Sanity Blues

Science is the most powerful tool in the universe, irrespective of whether it is used for good or evil. Yet public interest in ghosts, UFOs, and New Age beliefs is flourishing, so how come scientists are failing to get their message across?
Graham Connor issues a carefully worded comment on currently common perceptions and worries about wonky buildings.

Graham Connor is a physicist by qualification and a builder of spacecraft communications systems by profession. His SF activities principally began as editor of Warwick University's SF Society's zine Fusion (1977), before being involved with the early Hatfield Shoestringcons (1978-81). Through the '80s Graham could be found at a number of conventions manning the film projector, while more recently he showed himself to be a whizz with scissors and paper in laying out the early Concatenations, in-between the more serious business of enjoying Irish stout. I like science. I think the methods and practices are generally effective and produce wonderful results. For me, when science really gets going, it can instil the sort of magical amazement at the universe that I remember from childhood. I do not need any more magic, because the World is already a magical place with wonders beyond belief.

So why do people believe in ghosts and horoscopes, in tea leaves and portents? Worse, why do people believe the X-Files? Do not get me wrong, I like the X-Files. It can be fun and it can be entertaining, which is precisely what it is meant to be. It is not meant to be a coherent and lucid argument about conspiracies in US Government departments to cover the truth about UFOs or other such supposedly controversial factoids. I suspect that belief in nonsense like this is only a fraction of the real problem facing us all. We seem to be abandoning rational thought and the very concept of scientific investigation, and preferring instead a sort of hearsay and anecdotal approach to the verification of what we think of as facts. Science has provided so many astounding ideas and inventions that the existence of video recorders and televisions is mundane. Perhaps the seemingly relentless march of technological progress has reduced our sense of wonder in the technological and the natural and lead us to seek outwards into the great unknown and unknowable.

I hope not. I think instead that the scientists themselves have provided enough ammunition for all of the anti-rationalists to launch a serious if not fatal campaign against the scientific method. The problem has been around for quite a few years. How about free electricity with the advent of nuclear power, or the persistent claims and counterclaims about the link between mad cows' disease and human brain disorders. Some scientists, or politicians or their PR spin doctors, lie to us.

There are so many instances of this that I feel embarrassed about the whole mess. When I hear a statistic being bandied around, I usually try to listen to the wording very carefully, to get the real gist of it. Take smoking for instance. Whilst I would not question the overwhelming evidence on smoking being bad for the health, I question very strongly the way in which new evidence is offered to us. The fact that a person dies of a smoking-related disease does not and never has indicated that the person’s disease was actually caused by smoking. The statement says it all. Despite this, I hear news stories constantly telling me how many people died due to smoking. Rubbish. Nobody can say this, and the fact that some scientists will confirm this causes a certain distrust in me.

It is not surprising then that some people not involved in science, seeing the blatant lies spouting from seemingly well respected members of the scientific community, would resort to a simple position of disbelief. Compare this with the anecdote of Uncle Harry who smoked five hundred cigarettes a day, drank like a fish and still lived until he was two hundred. Why should you trust a scientific spokesman, a breed with a penchant for distorting the truth, when a friend known for many years swears blind that Uncle Harry existed.

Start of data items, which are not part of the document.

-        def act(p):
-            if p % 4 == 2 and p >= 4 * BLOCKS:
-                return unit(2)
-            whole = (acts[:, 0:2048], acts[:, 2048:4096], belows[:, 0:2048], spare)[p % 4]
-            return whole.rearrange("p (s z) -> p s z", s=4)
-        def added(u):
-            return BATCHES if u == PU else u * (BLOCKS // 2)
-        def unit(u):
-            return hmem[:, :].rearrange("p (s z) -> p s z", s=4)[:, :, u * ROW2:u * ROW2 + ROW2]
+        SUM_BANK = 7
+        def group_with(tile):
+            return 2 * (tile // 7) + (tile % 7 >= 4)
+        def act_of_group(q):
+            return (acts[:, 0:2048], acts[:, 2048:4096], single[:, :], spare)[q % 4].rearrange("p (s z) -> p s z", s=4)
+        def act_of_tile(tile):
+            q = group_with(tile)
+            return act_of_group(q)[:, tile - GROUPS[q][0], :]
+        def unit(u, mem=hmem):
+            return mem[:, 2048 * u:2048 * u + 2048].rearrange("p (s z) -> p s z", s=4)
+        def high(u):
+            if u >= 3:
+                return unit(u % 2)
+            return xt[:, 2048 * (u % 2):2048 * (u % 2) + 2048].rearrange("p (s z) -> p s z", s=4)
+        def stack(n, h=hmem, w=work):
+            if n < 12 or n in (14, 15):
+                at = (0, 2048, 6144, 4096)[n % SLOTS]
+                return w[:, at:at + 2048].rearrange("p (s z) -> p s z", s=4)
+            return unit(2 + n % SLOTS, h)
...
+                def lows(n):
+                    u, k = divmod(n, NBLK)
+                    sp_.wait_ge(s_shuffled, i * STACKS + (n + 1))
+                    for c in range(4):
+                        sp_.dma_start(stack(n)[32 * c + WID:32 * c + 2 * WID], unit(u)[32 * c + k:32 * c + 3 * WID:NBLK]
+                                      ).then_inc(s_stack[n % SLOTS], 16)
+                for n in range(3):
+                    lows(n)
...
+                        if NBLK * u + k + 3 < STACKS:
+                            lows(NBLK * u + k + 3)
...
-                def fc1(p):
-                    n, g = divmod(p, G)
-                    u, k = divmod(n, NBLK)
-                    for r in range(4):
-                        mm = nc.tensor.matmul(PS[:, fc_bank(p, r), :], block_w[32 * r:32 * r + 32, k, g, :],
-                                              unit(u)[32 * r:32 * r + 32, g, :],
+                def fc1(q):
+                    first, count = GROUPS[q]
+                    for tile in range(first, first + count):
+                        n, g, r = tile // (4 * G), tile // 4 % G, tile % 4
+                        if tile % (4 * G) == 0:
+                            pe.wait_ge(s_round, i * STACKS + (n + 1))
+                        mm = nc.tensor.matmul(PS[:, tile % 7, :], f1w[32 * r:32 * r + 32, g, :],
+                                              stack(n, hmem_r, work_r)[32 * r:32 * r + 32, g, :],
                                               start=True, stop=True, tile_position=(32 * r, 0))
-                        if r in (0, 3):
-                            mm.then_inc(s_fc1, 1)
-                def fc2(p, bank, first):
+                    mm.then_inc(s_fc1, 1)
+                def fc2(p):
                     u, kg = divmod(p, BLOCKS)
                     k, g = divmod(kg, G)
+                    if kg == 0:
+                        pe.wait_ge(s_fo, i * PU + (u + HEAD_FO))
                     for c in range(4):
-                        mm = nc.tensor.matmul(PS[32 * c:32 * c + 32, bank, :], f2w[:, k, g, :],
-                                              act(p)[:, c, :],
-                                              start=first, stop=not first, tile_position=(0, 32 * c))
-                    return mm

The whole World seems to want to abandon rational thought, to abandon the very methods that have proven themselves so valuable in making sense of reality. Christian, Islamic and any other fundamentalisms are bad enough, but for NHS hospitals to have alternative medical approaches on the premises with zero controlled evidence of success (just Uncle Harry) is going just too far. To have a person believe in ghosts and other anecdotal phenomena is also depressing, but when TV programmes take them seriously says more about our collective viewing standards than it does about how likely it is that two women could be abducted by an alien craft, impregnated by dodgy DNA, and have the resulting offspring become viable. Well, it could happen, but in my book they are having a laugh.

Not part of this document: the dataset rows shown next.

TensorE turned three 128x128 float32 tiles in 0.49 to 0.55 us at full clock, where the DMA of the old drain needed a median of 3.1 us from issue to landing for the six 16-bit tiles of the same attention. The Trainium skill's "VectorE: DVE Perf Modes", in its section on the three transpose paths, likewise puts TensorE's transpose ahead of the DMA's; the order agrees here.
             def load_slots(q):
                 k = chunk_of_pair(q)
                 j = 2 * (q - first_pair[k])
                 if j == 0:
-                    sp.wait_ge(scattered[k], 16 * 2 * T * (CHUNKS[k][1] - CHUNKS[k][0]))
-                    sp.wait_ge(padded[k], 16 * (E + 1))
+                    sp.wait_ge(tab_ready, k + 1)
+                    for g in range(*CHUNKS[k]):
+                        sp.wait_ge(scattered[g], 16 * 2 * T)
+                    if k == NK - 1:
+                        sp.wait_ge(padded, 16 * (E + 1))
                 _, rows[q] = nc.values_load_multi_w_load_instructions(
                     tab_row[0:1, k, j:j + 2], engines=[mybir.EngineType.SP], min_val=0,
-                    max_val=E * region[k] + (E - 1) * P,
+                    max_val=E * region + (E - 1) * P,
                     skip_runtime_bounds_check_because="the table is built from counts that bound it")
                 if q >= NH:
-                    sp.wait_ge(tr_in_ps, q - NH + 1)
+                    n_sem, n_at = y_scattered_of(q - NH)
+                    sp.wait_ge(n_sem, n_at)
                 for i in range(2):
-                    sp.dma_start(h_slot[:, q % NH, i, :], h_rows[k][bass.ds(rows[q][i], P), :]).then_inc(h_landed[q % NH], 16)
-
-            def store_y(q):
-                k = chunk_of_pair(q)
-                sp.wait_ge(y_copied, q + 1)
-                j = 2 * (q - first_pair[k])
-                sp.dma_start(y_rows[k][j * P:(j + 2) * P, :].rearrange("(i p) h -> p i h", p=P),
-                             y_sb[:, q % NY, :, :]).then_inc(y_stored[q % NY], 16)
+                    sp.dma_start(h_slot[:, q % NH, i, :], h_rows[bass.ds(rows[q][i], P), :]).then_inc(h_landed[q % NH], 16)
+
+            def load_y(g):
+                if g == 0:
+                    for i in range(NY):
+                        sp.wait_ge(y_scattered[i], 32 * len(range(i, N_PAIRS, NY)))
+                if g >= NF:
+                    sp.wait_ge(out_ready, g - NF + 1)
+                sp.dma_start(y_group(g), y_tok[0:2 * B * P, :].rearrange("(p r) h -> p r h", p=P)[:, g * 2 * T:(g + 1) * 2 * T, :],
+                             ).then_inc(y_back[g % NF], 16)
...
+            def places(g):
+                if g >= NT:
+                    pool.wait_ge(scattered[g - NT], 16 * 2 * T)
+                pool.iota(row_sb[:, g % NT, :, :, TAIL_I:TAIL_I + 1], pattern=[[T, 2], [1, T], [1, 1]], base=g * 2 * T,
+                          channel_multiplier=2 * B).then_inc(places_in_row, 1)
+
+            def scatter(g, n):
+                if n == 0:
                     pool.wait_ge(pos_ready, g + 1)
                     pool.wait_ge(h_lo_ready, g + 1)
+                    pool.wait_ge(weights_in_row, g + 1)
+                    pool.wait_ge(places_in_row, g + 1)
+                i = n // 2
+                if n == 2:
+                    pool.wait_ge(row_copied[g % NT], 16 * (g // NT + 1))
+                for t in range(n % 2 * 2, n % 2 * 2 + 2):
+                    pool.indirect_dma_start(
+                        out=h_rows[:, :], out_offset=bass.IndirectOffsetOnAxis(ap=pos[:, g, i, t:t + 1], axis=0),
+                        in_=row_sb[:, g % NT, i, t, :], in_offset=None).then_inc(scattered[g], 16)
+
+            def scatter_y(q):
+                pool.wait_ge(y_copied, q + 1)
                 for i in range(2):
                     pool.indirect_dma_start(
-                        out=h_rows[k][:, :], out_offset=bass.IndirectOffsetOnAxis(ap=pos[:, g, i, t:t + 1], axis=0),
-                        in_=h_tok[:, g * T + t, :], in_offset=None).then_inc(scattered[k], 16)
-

There are many things that science can say a great deal about. The proof of a theory is not one of them, unless it is to say that a theory may not be proved scientifically, it may only be disproved: that is how it (science) works. So a scientific pundit saying that ‘everything about Doris Stokes (the purported spiritual medium) is fraudulent’ is himself fraudulent... Or that ‘the universe began with a Big Bang’... Or that ‘the ozone layer is being depleted as a direct result of MacDonalds cartons’... I would agree with each of the statements, but I could not say it was absolute fact. In a purist sense, nothing is. So I beg all fellow scientists and scientific pundits: ‘Be Honest!’ If you are not clear about how much evidence there is for a statement of fact, state that reservation. Because as a community, we have to get the trust of society back, and that trust depends on people being able to believe; in the past they have been let down. If we do not do this, we will all end up with pi being 3, Darwinian evolution being outgunned by Creationist drivel, and very wonky buildings.